:: DATA SHOWN ::

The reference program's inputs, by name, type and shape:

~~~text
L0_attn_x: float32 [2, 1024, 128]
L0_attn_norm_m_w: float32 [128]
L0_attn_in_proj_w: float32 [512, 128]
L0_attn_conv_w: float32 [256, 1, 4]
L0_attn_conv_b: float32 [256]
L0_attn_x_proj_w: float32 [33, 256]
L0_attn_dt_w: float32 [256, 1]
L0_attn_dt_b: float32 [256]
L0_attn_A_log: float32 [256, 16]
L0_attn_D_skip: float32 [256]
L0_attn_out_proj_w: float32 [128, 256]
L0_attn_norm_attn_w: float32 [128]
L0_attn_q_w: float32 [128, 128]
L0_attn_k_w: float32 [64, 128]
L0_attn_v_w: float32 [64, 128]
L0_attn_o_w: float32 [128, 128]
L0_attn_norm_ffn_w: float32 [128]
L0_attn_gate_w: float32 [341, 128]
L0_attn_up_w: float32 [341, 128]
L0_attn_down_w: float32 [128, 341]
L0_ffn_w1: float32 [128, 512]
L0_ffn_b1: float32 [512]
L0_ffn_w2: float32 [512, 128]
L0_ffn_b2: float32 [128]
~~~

:::
:: DATA SHOWN ::

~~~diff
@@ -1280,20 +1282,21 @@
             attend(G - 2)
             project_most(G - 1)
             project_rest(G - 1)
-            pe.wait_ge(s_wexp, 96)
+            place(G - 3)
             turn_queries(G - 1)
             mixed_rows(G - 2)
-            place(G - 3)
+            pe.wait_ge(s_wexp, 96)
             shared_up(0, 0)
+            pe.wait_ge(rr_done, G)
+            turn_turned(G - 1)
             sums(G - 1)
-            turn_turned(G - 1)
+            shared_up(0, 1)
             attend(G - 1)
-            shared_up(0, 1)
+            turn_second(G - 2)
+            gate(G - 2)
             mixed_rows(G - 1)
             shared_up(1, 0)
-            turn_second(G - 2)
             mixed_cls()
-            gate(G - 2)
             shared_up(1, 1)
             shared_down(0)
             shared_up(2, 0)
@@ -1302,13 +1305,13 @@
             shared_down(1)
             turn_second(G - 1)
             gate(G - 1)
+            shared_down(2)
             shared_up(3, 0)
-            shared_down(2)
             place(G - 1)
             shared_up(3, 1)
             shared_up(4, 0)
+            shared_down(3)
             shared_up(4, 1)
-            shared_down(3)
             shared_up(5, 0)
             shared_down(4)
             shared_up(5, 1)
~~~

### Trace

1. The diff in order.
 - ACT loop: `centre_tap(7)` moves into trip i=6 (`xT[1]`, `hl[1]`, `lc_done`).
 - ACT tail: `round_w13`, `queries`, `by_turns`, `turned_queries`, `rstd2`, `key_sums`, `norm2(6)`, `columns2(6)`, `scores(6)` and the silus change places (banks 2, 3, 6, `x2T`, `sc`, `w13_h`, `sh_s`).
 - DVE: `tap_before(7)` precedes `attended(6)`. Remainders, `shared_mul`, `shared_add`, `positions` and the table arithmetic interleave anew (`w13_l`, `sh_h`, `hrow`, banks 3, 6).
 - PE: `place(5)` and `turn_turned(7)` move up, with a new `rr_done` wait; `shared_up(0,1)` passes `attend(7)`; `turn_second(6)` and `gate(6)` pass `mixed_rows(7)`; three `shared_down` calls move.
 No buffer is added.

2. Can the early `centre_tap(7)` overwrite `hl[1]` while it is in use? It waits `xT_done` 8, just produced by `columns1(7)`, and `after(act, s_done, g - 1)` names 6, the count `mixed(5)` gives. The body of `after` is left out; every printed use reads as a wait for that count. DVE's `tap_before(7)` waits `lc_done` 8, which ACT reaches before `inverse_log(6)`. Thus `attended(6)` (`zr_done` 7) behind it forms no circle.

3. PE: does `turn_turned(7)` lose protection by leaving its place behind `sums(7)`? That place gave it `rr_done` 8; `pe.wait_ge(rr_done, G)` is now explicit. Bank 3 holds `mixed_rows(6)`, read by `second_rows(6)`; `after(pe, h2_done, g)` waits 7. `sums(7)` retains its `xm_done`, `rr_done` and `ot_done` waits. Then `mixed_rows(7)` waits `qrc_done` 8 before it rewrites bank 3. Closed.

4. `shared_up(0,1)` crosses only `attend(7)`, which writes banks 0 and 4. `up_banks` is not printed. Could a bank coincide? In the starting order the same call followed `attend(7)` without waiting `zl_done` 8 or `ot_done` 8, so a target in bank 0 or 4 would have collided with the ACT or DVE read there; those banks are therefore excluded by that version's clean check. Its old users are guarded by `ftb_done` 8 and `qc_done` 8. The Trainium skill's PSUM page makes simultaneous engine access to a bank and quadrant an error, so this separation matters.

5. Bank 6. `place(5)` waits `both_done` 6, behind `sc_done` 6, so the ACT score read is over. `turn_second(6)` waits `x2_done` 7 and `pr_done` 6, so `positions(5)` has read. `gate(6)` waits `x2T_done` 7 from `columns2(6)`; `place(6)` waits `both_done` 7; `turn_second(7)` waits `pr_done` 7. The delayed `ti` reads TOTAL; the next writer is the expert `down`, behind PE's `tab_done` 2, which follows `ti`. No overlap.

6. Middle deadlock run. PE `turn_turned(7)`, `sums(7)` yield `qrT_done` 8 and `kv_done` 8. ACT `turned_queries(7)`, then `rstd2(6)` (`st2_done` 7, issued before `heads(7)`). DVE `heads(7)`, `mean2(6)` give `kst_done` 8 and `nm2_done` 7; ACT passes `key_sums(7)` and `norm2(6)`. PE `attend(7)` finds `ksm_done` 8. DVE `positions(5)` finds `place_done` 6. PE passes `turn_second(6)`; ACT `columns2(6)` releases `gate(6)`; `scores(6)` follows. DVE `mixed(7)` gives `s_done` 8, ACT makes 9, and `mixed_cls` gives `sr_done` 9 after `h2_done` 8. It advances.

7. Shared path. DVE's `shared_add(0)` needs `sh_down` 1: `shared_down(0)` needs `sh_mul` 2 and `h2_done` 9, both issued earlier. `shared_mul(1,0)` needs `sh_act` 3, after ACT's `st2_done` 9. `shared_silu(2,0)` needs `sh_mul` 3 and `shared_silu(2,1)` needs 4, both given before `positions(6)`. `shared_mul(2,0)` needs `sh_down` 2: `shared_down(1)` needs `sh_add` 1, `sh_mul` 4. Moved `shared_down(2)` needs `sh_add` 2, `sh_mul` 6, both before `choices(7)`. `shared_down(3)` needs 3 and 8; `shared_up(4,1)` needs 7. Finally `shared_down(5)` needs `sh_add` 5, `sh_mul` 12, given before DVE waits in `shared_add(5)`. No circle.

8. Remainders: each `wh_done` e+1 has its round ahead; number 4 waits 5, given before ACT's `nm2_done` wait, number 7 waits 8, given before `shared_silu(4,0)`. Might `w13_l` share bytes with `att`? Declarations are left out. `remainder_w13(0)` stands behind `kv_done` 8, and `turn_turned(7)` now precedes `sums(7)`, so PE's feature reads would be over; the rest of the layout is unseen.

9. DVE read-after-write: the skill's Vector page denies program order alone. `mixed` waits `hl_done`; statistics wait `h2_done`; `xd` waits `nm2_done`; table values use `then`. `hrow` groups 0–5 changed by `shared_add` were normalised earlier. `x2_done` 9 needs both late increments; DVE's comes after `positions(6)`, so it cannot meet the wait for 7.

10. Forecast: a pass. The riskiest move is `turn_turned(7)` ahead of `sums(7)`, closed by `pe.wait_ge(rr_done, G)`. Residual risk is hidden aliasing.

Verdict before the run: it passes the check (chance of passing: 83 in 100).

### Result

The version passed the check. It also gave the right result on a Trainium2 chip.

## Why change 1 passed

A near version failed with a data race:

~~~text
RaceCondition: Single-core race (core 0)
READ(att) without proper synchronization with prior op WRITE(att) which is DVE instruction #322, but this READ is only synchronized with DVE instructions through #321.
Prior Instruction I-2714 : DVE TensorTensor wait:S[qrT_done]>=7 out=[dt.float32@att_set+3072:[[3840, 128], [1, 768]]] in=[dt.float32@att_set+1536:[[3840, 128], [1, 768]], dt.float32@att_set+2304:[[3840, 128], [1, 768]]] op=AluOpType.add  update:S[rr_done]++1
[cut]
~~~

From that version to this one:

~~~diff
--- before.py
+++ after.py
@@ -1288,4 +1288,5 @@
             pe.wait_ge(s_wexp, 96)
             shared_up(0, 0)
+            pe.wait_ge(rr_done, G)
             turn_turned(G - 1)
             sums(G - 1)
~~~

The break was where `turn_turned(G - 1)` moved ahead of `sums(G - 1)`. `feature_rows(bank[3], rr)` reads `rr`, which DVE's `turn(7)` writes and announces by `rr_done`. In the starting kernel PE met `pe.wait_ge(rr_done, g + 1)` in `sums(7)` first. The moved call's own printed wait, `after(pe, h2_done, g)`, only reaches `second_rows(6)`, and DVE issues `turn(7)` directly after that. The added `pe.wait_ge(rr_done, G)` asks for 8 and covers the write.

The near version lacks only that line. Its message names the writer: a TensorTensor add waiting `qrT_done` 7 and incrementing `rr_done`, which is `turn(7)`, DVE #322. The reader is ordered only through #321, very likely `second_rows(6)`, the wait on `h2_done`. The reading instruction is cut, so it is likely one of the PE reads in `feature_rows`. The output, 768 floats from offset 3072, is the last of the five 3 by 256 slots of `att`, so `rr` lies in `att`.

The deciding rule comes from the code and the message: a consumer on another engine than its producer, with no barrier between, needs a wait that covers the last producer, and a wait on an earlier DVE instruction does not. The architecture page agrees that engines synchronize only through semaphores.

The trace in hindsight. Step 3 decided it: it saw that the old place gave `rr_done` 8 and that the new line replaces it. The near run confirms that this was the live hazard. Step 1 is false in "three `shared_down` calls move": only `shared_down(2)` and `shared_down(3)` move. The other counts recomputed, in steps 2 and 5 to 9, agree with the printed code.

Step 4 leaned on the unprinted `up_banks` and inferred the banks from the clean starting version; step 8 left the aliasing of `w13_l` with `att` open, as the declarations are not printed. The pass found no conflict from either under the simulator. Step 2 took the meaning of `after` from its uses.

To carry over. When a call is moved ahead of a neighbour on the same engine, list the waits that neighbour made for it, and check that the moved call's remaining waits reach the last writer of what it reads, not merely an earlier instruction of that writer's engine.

:::

§ **WORK TO BE COMPLETED**:
Once the line with "No buffer is added." is found in the records above, print exactly that line and every line after it through the line with "2. Can the early".

§ **REPLY TO THE EXERCISE**:
 No buffer is added.

2. Can the early `centre_tap(7)` overwrite `hl[1]` while it is in use? It waits `xT_done` 8, just produced by `columns1(7)`, and `after(act, s_done, g - 1)` names 6, the count `mixed(5)` gives. The body of `after` is left out; every printed use reads as a wait for that count. DVE's `tap_before(7)` waits `lc_done` 8, which ACT reaches before `inverse_log(6)`. Thus `attended(6)` (`zr_done` 7) behind it forms no circle.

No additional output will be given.